# [Extracted material]
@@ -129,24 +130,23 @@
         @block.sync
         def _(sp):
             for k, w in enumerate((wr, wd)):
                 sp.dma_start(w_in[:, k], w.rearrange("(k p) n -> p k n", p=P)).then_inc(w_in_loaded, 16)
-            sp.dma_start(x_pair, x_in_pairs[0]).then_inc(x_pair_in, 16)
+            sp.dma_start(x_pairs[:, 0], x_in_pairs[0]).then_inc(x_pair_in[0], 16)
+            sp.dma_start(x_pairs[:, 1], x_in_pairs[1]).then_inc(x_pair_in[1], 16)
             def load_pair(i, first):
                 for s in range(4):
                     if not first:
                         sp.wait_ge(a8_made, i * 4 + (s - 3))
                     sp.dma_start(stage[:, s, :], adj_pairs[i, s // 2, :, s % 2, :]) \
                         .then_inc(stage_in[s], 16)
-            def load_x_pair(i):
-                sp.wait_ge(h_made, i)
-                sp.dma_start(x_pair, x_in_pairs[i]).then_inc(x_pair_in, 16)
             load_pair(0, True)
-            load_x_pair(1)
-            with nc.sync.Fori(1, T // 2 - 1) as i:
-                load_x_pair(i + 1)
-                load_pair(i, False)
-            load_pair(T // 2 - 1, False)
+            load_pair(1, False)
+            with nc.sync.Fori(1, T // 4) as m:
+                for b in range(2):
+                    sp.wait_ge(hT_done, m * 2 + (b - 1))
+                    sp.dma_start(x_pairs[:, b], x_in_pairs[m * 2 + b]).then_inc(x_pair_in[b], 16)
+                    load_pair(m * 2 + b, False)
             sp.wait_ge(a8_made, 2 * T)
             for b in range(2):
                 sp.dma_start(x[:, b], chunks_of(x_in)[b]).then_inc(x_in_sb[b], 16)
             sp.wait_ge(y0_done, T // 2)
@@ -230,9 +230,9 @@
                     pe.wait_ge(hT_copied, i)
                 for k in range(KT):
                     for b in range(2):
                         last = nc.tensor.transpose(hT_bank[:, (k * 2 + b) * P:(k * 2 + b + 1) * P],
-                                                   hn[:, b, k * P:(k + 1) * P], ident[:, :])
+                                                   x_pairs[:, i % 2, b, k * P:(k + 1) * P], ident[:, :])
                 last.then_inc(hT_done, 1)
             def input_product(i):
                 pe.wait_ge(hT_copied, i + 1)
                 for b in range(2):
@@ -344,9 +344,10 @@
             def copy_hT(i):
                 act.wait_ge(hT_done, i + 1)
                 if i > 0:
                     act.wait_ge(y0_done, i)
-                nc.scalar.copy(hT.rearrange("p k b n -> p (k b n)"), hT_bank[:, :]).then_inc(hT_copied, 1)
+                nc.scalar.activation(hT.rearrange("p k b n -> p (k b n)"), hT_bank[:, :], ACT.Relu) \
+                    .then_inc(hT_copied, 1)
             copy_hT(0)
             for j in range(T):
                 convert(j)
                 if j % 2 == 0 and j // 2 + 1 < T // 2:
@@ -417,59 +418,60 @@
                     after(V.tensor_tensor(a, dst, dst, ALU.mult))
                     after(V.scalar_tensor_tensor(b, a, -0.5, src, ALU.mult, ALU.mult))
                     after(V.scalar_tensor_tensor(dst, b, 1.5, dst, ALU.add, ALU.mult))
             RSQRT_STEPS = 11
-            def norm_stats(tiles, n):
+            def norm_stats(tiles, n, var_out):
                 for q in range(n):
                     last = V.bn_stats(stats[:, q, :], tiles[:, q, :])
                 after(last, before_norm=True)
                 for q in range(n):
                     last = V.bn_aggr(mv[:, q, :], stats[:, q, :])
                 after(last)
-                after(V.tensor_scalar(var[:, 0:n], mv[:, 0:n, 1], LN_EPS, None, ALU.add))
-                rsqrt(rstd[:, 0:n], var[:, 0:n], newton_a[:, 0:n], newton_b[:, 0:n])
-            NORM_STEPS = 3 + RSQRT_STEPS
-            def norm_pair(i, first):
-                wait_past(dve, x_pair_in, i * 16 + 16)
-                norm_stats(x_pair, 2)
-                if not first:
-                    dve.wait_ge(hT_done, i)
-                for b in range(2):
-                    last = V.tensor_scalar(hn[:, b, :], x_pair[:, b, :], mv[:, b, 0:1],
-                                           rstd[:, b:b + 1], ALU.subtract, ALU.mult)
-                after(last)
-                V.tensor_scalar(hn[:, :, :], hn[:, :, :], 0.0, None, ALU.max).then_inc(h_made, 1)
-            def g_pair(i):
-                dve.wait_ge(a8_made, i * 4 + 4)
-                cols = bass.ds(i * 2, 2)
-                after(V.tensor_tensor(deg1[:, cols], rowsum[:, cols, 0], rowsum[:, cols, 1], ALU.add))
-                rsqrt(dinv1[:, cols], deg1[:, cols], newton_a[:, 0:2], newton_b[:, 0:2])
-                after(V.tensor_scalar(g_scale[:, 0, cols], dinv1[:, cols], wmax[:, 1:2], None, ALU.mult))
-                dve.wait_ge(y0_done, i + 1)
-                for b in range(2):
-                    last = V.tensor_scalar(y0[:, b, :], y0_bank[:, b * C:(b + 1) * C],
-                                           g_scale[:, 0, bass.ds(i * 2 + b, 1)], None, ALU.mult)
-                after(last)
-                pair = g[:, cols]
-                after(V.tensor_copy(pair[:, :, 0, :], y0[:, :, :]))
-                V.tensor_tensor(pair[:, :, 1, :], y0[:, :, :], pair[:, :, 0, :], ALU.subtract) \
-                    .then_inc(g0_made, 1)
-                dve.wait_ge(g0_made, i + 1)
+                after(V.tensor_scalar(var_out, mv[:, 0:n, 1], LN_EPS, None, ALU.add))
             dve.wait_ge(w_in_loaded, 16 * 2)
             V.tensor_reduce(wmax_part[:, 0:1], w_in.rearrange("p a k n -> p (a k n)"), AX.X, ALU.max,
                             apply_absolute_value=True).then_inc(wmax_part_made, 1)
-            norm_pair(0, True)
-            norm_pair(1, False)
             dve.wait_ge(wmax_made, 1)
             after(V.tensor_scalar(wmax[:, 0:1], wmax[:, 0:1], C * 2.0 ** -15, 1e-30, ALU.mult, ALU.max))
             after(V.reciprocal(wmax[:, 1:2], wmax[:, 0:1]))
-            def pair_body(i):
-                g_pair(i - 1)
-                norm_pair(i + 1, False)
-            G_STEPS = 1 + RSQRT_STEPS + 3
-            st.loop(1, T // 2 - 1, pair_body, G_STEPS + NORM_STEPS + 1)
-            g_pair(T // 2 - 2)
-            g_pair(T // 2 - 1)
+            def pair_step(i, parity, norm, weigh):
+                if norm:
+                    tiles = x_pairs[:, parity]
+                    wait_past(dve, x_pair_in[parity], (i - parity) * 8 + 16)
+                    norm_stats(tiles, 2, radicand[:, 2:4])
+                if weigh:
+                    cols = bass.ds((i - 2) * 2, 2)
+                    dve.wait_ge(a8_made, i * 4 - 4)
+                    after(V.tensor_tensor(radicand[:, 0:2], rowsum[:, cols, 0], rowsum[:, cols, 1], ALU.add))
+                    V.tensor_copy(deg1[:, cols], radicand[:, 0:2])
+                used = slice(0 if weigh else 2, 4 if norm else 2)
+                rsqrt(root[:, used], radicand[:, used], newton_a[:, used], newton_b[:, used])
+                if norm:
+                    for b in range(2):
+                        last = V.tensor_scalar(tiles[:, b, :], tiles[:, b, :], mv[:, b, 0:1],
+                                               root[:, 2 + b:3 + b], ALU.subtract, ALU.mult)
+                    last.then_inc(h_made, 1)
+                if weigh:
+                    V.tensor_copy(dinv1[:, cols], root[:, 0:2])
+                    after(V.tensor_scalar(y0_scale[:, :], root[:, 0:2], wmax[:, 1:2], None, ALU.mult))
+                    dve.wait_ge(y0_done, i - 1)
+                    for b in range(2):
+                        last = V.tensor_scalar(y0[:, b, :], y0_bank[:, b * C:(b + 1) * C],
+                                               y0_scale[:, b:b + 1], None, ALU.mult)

# [Aim of the task]
Copy out each line of the entries above that holds "parity".

# [Finished task]
+            def pair_step(i, parity, norm, weigh):
+                    tiles = x_pairs[:, parity]
+                    wait_past(dve, x_pair_in[parity], (i - parity) * 8 + 16)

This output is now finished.